Femtomoles to Micromoles Converter
Common Conversions
| fmol | µmol |
|---|---|
| 1 | 1e-9 |
| 10 | 1e-8 |
| 100 | 1e-7 |
| 1000 | 0.000001 |
| 10000 | 0.00001 |
| 100000 | 0.0001 |
| 1000000 | 0.001 |
| 10000000 | 0.01 |
| 100000000 | 0.1 |
| 1000000000 | 1 |
| 10000000000 | 10 |
| 1000000000000 | 1000 |
Why this conversion matters in chemistry
Recovery-fraction math is where this conversion does work. Suppose 50 µmol of peptide goes onto a column and 10 fmol comes off at the LC-MS detector at the end of the workflow. That ratio — 10 fmol ÷ 5 × 10¹⁰ fmol — works out to 2 × 10⁻¹⁰, or 0.02 ppb. Numbers that small decide whether an enrichment or selectivity step earns its place in the protocol or gets cut. The 10⁻⁹ factor itself is just three prefix decades stacked: fmol → pmol → nmol → µmol, each ×1000.
Formula
µmol = fmol × 10⁻⁹
Worked Examples
1×10⁹ fmol = 1 µmol
The conversion anchor — nine prefix decades, the full span of the relationship.
1 fmol = 1×10⁻⁹ µmol
A single femtomole in µmol — about 600 million molecules.
1000 fmol = 1×10⁻⁶ µmol
1 pmol — the bridge step between trace LC-MS and microscale prep.
1000000 fmol = 0.001 µmol
1 nmol — the typical scale of a peptide-synthesis quality-control aliquot.

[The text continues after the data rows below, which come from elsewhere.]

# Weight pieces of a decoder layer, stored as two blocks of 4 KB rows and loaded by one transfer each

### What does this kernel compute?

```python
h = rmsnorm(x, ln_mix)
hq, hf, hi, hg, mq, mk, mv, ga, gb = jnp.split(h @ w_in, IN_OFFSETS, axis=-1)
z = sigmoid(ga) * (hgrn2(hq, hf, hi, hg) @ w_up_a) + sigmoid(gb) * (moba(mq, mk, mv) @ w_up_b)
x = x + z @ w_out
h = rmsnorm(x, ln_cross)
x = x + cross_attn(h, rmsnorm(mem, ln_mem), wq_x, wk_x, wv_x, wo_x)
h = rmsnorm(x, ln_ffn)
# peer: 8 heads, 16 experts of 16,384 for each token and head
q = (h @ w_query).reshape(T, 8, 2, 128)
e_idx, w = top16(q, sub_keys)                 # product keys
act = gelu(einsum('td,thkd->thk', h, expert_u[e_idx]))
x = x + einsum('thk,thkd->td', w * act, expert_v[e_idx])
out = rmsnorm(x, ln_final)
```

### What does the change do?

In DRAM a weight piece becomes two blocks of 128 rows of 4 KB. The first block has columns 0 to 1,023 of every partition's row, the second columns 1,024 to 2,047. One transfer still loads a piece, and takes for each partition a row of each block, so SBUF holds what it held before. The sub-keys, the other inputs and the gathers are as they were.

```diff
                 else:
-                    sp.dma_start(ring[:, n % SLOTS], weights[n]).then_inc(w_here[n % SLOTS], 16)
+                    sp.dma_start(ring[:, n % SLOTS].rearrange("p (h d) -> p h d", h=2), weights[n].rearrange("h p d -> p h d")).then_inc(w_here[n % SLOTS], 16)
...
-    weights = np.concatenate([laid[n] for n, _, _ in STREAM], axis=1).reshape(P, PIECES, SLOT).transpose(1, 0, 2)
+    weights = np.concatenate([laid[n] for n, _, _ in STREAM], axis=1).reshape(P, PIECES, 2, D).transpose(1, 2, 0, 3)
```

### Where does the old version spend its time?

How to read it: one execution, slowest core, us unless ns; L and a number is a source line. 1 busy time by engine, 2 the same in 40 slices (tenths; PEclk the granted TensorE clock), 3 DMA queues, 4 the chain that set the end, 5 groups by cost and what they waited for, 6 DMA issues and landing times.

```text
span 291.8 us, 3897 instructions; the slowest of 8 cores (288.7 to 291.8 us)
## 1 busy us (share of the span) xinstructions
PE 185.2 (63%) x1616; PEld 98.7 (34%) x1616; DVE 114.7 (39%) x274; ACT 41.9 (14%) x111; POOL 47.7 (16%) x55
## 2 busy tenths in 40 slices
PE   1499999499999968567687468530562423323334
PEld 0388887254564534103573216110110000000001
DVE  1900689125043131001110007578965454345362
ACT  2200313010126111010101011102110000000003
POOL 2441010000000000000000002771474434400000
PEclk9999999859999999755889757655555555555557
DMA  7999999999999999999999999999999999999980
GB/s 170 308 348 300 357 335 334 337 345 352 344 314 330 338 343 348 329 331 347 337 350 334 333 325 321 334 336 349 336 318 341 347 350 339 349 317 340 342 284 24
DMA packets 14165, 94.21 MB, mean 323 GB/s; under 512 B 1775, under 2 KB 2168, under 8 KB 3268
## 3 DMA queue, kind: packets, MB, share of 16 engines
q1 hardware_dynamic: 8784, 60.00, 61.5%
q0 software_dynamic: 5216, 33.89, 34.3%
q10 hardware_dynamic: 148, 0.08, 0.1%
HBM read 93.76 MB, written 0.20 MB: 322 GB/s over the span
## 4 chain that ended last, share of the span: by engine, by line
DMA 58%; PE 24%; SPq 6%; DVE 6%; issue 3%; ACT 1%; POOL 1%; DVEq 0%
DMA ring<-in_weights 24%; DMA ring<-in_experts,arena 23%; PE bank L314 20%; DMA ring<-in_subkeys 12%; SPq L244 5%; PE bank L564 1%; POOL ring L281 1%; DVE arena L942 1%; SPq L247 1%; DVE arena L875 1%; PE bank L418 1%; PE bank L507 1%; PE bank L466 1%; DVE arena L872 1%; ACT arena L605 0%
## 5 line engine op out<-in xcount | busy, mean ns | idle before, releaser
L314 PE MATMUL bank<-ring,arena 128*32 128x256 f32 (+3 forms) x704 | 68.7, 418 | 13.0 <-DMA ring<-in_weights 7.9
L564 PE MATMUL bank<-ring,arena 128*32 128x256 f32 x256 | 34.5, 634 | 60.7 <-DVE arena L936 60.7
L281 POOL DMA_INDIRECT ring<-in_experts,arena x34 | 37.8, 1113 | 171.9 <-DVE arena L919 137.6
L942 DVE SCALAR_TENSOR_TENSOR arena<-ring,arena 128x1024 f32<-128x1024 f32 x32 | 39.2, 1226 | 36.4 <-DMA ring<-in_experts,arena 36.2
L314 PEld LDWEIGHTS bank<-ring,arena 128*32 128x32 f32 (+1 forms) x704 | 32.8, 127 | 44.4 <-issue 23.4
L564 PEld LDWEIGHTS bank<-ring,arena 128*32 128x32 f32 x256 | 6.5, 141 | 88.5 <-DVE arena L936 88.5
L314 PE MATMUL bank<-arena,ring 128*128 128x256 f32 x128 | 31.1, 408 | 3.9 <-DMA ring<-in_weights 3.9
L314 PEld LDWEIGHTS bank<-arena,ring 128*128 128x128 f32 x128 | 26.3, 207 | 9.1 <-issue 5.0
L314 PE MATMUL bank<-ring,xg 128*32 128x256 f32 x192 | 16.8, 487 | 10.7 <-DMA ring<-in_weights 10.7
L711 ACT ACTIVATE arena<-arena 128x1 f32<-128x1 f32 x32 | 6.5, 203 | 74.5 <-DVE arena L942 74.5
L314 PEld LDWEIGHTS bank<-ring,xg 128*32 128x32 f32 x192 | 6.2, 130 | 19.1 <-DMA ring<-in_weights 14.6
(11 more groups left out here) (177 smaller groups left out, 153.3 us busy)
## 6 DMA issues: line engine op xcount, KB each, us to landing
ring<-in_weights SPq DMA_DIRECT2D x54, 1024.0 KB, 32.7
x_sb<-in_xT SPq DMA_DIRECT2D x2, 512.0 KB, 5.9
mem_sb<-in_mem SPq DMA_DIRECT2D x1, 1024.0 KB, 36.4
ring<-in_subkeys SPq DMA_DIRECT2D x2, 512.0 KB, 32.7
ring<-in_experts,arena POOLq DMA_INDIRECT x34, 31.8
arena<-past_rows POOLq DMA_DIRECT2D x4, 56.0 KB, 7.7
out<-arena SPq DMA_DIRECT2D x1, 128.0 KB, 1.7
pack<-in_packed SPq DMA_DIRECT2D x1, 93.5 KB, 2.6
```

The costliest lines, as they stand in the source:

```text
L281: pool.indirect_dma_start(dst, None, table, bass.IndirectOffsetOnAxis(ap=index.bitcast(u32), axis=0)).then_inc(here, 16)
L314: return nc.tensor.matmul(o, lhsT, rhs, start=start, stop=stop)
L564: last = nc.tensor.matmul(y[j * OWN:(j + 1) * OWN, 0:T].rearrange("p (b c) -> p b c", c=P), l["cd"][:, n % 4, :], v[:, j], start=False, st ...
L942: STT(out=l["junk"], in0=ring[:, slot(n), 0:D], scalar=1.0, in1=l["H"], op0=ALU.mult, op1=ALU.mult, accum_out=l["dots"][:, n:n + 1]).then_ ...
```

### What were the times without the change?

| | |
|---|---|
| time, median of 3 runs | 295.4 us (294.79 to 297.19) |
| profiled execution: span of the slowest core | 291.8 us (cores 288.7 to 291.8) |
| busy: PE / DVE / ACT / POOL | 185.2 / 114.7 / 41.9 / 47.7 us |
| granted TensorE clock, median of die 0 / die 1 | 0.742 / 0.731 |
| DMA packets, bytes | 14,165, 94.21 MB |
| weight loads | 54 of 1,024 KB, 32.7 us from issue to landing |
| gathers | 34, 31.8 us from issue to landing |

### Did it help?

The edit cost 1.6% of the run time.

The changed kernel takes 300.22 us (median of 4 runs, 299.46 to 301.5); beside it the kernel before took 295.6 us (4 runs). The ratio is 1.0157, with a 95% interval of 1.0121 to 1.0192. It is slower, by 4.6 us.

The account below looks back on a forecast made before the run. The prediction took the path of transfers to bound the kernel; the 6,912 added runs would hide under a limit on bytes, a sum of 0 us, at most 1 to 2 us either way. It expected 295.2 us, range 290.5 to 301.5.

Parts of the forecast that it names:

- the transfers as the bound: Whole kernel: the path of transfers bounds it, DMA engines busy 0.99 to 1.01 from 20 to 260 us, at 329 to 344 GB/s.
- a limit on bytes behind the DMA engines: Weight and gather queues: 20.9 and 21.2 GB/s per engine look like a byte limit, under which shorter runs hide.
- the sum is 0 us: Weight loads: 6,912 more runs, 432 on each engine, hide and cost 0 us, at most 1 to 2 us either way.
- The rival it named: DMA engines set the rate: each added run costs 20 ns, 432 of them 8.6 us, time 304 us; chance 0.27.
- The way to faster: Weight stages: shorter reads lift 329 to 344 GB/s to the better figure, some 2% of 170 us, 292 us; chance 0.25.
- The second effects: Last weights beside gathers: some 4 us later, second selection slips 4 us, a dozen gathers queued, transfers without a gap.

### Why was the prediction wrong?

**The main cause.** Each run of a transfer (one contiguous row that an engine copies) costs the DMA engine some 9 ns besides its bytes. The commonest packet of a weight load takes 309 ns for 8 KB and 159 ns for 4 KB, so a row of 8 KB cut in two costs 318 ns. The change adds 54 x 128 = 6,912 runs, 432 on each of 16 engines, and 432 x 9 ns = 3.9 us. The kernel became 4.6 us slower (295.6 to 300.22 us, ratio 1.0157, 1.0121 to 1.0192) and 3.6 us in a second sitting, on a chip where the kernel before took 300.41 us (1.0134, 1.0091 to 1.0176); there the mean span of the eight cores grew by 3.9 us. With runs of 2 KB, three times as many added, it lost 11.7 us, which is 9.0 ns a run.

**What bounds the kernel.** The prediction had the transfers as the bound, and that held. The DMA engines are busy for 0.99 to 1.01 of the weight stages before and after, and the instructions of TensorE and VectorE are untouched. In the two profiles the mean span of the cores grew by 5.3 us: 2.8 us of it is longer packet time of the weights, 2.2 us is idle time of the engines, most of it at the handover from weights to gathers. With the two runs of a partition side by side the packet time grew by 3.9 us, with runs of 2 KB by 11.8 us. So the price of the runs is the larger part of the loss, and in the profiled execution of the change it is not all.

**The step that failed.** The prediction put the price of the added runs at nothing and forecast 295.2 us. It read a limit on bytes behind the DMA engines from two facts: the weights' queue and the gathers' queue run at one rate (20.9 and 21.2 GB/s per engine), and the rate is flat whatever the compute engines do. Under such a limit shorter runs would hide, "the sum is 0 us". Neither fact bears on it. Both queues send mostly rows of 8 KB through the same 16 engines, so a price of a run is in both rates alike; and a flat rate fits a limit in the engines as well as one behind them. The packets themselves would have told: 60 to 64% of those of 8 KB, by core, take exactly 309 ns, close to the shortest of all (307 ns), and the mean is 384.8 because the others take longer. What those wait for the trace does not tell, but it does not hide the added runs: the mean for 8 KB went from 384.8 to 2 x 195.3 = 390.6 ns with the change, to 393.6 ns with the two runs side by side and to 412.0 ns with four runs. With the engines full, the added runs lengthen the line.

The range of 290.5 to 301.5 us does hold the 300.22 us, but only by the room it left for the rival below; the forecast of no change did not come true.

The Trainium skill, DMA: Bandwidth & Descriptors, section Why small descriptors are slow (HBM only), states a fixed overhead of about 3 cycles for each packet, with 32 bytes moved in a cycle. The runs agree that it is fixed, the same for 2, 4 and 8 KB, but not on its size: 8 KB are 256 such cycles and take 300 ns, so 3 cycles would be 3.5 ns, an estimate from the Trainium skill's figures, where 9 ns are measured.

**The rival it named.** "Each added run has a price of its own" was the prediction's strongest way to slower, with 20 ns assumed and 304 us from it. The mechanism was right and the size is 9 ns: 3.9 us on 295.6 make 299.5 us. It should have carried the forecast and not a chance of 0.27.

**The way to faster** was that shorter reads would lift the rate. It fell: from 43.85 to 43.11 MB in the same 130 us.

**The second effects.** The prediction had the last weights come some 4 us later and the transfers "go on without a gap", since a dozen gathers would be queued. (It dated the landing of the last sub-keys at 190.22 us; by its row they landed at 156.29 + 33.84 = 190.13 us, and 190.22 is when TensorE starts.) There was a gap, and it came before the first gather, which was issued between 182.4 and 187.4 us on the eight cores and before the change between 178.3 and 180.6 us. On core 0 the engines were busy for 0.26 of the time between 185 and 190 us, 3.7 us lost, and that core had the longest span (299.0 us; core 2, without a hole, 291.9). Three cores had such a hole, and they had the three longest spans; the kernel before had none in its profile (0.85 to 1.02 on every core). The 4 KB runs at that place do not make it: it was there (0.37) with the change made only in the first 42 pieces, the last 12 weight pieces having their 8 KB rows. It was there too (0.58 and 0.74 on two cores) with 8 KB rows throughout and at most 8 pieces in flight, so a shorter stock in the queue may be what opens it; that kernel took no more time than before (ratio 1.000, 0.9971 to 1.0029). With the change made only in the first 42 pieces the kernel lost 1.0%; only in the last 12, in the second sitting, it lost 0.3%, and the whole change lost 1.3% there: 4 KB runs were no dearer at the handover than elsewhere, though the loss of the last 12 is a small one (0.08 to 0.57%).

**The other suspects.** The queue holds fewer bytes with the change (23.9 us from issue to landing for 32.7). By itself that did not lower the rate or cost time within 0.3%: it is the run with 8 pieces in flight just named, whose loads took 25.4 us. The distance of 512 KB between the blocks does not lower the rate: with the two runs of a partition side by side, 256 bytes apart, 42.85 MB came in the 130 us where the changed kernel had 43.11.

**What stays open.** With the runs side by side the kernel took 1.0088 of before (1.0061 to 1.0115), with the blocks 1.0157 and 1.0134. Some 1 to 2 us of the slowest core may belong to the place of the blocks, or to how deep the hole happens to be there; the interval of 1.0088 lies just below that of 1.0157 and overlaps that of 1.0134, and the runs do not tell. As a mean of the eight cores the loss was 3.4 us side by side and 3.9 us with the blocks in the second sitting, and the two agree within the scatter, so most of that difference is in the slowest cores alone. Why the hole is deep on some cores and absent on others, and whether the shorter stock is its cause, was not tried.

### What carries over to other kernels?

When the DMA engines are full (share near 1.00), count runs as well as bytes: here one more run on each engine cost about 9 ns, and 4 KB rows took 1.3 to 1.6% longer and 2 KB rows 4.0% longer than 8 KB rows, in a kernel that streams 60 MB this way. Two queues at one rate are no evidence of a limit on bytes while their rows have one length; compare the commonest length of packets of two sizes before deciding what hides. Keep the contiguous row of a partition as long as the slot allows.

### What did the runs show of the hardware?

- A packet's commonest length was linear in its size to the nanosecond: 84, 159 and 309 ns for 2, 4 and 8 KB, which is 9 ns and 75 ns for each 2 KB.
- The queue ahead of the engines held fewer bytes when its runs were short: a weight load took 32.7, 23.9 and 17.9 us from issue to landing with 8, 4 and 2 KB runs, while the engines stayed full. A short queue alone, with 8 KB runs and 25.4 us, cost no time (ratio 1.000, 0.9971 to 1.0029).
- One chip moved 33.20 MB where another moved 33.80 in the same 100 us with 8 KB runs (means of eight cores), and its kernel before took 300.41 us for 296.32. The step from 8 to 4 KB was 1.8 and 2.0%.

Frequently Asked Questions
How do I convert fmol to µmol?
Multiply by 10⁻⁹, or equivalently divide by 10⁹. So 10⁹ fmol becomes 1 µmol. The relationship is exact through the SI prefixes.
How many prefix steps between fmol and µmol?
Three: fmol → pmol → nmol → µmol, each scaling by 1000. The total factor is 10⁹, which is what makes the conversion span nine orders of magnitude in one step.
When does this conversion show up?
Recovery-fraction calculations bridging a femtomole-scale assay readout and a micromole-scale starting prep. The number is the routine input to a decision about whether an enrichment or selectivity step earns its place in the workflow.